Well that depends on the amount of matter and its energy in the accretion disk, now doesn't it? Sagittarius A* is a light eater as it happens, and thus a puny source of X-Rays by the standards of active SMBHs (which it is not). It also depends on the strength and material of the vessel you necessarily need to entertain the notion of approaching it in the first place.

You're talking about a practical, realistic sort of incineration. The kind that while it may be a challenge to avoid, it is not impossible, in theory.

Nothing will survive spaghettification, even in theory. No matter what kind of Unobtanium you build your ship out of, it will be stretched and squashed by the very geometry of space near the singularity.

In comparison the energy of the Sag A* accretion disk is like a camp fire -- which is also capable of incineration, but is obviously not the same magnitude of unavoidable death that the black hole firewall (if it existed) or spaghettification are.

"Words Of Wisdom indeed; I am wow’d by the deep physical insight that ant and elephant, being neither subatomic nor astronomical, are roughly the same size. Very nice."

Took me two goes to get a good one out, though, you'll notice.

You got it fairly readily, though: depending on POV/scale/interest, you can get a completely different answer, which is why your statement was so hard to talk about: it was right, for a certain POV. It wasn't *helpful* though, in the scale of nominal black holes.

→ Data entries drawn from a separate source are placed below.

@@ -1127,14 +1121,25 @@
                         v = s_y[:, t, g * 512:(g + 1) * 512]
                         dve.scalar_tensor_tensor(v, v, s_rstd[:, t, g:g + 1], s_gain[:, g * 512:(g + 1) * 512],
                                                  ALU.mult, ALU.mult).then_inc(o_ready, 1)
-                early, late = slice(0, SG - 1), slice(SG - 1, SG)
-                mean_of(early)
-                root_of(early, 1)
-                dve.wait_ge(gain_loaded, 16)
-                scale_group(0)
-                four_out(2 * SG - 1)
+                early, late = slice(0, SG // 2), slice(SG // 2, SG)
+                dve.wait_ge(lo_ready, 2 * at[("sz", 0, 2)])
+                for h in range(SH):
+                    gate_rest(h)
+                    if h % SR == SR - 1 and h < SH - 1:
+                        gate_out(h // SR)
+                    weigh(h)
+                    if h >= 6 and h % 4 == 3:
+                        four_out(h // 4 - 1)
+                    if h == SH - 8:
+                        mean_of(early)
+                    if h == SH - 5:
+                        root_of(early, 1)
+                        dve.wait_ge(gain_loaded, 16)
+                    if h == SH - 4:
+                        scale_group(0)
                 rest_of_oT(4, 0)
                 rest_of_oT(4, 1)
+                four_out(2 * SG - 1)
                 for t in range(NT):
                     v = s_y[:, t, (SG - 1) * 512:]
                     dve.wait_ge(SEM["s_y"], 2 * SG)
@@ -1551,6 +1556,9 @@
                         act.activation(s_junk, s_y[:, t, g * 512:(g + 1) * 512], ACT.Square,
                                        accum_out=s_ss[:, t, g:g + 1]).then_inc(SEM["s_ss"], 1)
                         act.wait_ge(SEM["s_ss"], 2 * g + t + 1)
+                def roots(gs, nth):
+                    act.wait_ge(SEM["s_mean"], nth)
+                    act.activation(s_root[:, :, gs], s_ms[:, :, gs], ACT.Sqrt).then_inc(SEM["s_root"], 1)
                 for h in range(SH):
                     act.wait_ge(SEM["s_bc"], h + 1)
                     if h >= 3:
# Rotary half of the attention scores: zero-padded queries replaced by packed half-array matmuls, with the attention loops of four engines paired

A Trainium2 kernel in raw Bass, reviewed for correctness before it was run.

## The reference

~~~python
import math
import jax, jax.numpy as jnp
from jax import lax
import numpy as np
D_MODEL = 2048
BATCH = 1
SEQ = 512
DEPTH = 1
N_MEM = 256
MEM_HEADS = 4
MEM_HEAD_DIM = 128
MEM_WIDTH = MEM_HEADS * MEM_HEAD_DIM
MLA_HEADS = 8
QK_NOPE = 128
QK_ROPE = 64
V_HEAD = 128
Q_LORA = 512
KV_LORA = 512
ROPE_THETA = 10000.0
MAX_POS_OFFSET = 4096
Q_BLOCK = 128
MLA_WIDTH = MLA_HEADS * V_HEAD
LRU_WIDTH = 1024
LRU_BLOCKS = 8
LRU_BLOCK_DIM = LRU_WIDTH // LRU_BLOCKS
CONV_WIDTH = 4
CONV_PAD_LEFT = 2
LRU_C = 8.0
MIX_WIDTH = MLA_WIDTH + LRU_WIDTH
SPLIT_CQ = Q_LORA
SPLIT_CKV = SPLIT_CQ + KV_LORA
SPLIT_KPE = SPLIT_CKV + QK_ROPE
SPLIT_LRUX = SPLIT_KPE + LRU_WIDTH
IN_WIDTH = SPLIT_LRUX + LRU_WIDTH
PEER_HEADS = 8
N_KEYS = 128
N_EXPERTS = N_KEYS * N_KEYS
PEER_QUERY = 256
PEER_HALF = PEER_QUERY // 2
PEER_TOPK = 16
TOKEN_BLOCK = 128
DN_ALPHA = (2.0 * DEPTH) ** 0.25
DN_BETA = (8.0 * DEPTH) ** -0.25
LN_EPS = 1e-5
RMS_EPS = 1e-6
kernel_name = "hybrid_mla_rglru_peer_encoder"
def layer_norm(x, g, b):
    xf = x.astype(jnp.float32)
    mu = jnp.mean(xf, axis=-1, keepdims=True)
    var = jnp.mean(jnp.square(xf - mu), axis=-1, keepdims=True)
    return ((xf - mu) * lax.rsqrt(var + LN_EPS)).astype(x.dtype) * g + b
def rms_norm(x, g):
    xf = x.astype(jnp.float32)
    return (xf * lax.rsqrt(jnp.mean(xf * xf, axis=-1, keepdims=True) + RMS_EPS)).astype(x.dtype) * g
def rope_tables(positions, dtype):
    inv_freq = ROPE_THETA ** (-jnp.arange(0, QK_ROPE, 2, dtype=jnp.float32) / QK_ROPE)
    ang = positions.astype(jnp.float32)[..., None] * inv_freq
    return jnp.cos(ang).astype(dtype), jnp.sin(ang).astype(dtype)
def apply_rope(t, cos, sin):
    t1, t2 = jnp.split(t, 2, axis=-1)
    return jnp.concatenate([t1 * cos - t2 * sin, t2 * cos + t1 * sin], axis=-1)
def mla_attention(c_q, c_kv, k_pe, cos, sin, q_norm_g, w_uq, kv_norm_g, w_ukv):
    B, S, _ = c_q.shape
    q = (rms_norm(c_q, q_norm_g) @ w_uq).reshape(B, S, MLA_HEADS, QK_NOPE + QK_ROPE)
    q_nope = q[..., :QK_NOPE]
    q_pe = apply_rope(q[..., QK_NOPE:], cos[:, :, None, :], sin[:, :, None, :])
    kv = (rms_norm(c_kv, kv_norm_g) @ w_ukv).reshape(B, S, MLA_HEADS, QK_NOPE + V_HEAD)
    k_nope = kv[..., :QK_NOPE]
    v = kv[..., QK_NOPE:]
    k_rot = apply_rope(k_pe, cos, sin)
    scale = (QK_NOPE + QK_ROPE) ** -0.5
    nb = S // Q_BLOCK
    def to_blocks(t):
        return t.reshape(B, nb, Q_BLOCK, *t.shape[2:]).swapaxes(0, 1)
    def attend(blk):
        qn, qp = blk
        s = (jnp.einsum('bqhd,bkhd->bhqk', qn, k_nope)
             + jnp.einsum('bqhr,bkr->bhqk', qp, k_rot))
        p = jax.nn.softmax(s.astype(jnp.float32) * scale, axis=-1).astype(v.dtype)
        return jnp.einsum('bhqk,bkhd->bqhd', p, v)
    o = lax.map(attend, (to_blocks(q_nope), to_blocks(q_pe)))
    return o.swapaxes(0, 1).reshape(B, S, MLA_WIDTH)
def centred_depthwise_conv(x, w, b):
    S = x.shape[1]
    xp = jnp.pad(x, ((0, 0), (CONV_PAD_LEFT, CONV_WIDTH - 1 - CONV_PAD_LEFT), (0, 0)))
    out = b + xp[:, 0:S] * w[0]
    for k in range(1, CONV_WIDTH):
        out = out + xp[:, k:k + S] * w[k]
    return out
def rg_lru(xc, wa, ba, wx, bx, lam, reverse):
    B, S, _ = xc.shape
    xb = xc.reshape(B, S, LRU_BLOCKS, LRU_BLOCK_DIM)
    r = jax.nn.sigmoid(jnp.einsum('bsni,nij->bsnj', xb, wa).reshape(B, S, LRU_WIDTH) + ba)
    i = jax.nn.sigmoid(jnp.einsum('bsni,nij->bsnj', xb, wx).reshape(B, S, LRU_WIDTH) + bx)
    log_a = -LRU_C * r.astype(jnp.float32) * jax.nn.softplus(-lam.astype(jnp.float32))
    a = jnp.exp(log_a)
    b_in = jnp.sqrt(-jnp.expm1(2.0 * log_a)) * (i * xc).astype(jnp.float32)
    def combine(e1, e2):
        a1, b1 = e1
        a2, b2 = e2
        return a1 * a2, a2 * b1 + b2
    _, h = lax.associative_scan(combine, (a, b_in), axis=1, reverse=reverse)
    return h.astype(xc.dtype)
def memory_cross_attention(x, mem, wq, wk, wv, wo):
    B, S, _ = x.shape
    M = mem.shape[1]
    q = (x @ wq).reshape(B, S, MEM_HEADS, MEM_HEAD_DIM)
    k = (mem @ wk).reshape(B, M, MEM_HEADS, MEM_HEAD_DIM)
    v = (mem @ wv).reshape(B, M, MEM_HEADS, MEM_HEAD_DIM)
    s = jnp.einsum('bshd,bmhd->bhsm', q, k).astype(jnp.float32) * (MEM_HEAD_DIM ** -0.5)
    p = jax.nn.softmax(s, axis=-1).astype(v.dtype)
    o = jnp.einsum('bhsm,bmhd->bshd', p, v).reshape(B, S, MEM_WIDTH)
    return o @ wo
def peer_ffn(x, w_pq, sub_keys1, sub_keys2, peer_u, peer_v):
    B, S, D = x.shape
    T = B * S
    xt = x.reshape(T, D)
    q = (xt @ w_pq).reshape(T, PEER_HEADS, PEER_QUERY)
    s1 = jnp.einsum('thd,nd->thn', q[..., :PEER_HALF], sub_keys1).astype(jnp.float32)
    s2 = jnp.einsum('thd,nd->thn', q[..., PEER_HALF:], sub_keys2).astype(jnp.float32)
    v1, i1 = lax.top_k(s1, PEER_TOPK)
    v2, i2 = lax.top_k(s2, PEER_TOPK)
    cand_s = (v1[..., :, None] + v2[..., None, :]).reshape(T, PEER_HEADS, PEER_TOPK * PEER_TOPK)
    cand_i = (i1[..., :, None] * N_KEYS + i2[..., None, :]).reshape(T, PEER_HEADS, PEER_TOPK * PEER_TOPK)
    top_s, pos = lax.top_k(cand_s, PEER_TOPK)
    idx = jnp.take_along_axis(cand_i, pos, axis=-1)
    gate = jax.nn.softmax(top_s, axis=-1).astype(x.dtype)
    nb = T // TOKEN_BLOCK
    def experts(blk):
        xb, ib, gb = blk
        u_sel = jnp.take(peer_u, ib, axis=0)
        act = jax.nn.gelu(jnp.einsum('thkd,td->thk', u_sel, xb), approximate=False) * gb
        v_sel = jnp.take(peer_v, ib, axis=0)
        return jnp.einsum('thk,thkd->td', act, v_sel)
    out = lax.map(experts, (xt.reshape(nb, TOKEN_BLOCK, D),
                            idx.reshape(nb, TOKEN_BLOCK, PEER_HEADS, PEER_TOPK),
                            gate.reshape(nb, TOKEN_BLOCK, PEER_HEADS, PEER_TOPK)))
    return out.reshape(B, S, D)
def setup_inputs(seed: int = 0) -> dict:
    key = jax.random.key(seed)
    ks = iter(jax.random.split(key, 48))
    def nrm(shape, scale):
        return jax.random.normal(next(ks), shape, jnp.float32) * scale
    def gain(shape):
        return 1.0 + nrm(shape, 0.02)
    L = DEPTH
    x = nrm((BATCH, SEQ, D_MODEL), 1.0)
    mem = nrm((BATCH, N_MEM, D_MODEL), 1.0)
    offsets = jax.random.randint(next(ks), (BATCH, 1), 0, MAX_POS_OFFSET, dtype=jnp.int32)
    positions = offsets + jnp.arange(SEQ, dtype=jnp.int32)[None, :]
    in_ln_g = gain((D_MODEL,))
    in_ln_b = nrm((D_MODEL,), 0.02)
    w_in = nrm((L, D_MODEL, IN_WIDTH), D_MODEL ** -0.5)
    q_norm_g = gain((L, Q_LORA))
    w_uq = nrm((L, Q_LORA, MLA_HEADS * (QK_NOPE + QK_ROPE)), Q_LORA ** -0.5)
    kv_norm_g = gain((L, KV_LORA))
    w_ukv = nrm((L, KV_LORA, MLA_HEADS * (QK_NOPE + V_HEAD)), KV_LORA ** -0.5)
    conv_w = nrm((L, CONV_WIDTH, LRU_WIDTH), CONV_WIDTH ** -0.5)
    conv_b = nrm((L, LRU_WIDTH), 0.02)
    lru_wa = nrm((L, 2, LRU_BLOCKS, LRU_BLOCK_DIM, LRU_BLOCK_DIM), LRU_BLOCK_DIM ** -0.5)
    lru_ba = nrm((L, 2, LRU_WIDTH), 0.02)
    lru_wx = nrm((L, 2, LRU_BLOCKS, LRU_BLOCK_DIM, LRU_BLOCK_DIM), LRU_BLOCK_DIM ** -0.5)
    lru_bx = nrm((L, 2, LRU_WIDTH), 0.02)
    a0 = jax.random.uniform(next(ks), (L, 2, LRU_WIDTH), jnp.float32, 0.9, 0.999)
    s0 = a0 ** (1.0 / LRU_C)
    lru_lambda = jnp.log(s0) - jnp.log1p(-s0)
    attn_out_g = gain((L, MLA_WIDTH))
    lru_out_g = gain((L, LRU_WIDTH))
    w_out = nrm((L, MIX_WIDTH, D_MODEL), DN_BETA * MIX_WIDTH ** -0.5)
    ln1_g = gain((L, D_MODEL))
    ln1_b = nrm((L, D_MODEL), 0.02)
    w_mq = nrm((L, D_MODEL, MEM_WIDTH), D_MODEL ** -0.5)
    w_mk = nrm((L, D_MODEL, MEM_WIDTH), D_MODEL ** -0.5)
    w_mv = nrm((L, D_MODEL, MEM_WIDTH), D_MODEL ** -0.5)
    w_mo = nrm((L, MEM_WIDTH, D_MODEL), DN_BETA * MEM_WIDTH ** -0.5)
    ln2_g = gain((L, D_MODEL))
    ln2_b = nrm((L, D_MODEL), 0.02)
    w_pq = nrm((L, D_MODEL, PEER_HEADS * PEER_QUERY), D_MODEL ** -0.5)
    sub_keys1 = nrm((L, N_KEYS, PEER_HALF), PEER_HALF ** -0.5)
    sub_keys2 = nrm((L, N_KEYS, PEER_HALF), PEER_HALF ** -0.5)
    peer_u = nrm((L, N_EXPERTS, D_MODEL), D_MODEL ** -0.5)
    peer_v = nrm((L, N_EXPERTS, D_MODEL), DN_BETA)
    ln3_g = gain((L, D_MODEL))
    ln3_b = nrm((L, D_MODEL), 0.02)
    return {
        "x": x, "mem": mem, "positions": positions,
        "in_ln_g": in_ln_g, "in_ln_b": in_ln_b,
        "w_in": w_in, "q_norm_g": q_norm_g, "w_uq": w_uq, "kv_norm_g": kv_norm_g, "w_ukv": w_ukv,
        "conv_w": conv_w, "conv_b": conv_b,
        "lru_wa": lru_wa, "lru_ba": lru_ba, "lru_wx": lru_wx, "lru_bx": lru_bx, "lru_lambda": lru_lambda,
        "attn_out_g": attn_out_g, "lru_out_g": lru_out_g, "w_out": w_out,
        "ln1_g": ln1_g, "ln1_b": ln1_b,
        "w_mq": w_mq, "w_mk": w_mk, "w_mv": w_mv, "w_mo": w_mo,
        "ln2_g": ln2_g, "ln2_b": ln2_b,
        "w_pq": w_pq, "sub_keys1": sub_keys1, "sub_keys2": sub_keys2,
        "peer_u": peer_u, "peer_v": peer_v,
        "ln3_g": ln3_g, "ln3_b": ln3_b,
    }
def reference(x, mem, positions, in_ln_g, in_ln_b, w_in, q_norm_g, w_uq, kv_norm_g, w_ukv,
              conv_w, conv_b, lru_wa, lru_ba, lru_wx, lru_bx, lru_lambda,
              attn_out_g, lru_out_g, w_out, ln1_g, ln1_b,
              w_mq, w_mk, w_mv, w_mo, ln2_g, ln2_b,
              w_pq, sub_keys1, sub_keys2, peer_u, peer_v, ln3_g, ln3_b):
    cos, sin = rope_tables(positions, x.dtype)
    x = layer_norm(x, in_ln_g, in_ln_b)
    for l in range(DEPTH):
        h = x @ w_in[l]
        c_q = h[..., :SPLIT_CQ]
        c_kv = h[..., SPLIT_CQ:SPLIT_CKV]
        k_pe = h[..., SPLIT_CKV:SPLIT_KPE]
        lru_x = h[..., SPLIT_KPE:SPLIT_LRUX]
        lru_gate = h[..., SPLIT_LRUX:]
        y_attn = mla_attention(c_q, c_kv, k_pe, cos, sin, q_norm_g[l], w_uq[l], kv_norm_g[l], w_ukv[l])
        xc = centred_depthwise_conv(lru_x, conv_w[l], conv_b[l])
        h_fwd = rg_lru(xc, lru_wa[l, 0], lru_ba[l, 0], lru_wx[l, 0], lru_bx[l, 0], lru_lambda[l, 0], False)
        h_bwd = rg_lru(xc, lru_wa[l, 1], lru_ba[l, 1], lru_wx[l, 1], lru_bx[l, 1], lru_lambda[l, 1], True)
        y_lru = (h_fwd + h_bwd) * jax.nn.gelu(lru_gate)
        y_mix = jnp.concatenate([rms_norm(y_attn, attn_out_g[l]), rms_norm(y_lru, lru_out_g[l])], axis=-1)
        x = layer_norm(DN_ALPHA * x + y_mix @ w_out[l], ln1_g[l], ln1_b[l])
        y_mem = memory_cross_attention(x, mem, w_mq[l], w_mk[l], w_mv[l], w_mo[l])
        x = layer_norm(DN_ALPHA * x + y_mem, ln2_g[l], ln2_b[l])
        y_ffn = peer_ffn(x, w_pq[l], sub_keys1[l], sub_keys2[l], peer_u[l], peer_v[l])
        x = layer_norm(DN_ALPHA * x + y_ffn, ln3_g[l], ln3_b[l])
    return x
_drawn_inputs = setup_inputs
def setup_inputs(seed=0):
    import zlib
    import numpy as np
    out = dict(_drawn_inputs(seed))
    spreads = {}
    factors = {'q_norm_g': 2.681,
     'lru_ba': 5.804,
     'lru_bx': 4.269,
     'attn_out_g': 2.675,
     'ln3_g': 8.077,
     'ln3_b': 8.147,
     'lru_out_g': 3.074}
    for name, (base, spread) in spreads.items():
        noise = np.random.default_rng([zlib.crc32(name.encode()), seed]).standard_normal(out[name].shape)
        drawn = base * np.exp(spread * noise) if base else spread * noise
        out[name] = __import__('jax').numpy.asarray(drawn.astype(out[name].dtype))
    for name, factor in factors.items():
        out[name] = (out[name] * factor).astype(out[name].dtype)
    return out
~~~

Magnitude was not the right word. It's a difference in kind.

"No matter what kind of Unobtanium you build your ship out of, it will be stretched and squashed by the very geometry of space near the singularity."

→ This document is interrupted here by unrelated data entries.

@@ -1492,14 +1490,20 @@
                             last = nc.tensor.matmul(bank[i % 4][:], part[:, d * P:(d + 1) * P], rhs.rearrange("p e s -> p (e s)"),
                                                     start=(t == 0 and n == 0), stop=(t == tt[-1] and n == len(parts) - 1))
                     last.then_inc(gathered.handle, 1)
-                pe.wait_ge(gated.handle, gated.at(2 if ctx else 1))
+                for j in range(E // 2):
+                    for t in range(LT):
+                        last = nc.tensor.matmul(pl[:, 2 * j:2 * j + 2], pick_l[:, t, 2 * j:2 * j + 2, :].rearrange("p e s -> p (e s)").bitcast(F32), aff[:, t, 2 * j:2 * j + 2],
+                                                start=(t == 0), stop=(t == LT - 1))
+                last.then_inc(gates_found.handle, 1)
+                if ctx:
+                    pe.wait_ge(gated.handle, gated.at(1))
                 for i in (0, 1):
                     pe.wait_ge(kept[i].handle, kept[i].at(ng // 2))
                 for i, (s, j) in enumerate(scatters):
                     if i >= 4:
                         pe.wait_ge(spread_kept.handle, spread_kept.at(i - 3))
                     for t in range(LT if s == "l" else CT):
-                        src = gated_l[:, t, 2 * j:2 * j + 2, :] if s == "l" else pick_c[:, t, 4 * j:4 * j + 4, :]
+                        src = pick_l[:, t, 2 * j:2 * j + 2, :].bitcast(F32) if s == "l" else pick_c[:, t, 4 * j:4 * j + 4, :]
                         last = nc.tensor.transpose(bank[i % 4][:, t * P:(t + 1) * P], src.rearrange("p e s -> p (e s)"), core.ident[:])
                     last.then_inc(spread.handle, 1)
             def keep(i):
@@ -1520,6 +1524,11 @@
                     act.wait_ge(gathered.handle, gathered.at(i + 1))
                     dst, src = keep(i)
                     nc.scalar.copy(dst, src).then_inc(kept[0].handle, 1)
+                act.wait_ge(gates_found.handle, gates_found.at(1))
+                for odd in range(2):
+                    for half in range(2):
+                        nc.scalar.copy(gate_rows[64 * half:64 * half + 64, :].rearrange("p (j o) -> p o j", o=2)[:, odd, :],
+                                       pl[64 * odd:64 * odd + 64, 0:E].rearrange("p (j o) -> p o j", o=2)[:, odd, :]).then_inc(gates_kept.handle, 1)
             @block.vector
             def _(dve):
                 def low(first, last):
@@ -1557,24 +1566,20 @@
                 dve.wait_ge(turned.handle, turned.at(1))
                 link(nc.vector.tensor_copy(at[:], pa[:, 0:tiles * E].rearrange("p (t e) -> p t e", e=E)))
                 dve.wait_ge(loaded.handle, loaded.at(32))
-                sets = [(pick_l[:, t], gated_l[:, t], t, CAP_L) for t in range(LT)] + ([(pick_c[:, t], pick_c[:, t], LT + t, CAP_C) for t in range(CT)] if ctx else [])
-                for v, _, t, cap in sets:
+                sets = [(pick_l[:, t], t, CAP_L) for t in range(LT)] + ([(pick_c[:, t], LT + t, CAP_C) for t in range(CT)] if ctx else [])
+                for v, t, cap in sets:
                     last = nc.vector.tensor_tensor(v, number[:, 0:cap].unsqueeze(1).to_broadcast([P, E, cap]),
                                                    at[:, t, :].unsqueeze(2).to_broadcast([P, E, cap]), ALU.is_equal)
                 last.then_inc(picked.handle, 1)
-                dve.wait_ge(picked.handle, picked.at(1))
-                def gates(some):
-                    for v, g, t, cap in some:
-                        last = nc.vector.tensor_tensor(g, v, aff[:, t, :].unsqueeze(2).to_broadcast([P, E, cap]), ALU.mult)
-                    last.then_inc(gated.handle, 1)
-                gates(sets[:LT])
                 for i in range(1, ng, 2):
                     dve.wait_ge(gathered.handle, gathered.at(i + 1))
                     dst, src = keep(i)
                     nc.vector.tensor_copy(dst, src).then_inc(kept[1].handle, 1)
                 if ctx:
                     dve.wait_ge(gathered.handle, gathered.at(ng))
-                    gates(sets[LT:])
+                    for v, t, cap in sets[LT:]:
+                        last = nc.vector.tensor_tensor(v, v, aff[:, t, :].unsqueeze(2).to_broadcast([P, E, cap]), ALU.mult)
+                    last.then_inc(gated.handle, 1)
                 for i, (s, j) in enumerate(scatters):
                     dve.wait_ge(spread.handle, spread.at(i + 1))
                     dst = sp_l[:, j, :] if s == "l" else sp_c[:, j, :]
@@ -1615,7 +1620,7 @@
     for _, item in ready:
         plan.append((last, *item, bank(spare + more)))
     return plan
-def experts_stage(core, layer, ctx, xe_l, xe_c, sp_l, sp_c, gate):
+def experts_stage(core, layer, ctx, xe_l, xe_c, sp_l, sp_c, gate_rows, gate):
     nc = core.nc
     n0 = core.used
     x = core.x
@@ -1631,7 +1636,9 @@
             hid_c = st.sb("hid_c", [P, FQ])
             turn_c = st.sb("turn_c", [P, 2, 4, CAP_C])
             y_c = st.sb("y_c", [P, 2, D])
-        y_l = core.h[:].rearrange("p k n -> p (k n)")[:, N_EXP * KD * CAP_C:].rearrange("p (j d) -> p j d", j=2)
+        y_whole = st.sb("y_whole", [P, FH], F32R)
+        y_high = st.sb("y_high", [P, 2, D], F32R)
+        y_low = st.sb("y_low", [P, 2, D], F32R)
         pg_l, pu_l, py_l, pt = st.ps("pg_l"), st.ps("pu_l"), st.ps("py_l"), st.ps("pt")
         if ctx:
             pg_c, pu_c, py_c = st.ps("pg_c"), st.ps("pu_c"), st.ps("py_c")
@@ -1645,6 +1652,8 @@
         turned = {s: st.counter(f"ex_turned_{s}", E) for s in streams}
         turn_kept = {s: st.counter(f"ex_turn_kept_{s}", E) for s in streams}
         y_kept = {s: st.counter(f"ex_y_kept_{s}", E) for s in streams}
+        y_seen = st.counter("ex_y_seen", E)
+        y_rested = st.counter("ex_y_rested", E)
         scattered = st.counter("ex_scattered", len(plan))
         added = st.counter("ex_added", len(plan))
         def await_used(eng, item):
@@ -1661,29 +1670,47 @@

Though this may not be the case in the quantum world. If something is small enough, then there's no appreciable distance on the quantum scale and no differential forces. Hence no shear forces.

It's why GR and Quantum Gravity is such a bugger.

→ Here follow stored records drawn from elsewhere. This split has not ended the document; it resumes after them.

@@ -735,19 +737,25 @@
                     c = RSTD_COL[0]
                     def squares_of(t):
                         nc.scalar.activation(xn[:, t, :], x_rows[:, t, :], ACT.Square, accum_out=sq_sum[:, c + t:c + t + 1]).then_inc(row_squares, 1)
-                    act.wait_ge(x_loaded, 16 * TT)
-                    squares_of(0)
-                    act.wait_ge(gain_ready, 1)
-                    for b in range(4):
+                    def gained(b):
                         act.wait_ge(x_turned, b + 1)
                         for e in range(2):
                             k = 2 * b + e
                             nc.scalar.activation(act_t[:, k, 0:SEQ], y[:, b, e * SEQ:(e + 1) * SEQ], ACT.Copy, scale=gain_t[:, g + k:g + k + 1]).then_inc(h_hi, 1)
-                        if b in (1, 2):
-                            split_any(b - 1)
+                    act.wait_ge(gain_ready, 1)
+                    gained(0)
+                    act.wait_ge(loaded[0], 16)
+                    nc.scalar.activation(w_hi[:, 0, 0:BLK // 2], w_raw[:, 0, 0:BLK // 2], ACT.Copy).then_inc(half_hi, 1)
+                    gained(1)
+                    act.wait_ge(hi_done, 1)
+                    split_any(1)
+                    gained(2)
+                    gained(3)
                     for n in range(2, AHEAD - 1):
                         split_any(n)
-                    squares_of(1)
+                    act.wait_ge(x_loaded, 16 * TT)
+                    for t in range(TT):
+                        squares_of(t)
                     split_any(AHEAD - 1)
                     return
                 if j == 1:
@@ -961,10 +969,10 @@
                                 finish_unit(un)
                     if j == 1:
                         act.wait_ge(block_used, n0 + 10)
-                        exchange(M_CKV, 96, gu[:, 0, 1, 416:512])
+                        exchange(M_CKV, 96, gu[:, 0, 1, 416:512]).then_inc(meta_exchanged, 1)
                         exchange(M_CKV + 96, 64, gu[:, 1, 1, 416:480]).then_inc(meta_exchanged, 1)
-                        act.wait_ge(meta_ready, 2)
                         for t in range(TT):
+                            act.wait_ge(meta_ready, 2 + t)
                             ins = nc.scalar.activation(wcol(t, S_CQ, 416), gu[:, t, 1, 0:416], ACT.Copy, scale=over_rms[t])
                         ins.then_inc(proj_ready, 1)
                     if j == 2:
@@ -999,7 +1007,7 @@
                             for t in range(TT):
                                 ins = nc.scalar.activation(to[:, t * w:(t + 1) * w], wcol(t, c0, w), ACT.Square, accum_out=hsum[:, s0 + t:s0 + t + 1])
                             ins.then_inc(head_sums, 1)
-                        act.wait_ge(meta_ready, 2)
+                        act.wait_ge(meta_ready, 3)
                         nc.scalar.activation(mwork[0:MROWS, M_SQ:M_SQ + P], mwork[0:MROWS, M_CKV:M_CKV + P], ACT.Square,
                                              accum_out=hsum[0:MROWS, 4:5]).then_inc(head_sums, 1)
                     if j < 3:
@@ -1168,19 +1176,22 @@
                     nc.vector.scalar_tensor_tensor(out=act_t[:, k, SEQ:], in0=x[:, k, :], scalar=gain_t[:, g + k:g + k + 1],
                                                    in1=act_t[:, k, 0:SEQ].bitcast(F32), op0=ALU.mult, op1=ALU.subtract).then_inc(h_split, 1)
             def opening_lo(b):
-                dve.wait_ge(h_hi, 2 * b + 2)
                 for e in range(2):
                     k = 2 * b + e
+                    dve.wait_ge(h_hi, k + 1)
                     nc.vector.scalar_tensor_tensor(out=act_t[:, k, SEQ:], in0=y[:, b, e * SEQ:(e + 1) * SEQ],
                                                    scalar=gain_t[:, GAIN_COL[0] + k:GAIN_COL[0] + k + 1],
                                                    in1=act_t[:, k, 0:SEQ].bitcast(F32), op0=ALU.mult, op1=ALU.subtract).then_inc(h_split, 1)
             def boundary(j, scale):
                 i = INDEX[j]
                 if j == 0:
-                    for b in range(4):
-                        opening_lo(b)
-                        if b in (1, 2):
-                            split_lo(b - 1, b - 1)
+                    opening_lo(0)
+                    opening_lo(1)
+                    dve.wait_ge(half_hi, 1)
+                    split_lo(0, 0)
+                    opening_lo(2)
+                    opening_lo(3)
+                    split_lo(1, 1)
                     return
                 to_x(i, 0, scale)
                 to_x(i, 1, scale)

Of course, you'd need to be an electron, quark or similar to get away with that, so not helpful to anyone going on.

"Though this may not be the case in the quantum world. If something is small enough, then there’s no appreciable distance on the quantum scale and no differential forces. Hence no shear forces."

True, true.

To go even more beyond current physics, if the Unobtanium in question was negative mass, would there be a possibility of survival as you create your own bubble of not-too-warped-to-live spacetime? I've heard of this used to create stable wormholes or Alcubierre warp drives, but haven't heard what would happen if you drove one into a black hole.

Sinisa, CB and Wow
Thank you, thank you, thank you.
It's these ideas and observations of current black hole physics that I wanted to hear discussed and acknowledged, of course with standard disclaimers for such a difficult field of study.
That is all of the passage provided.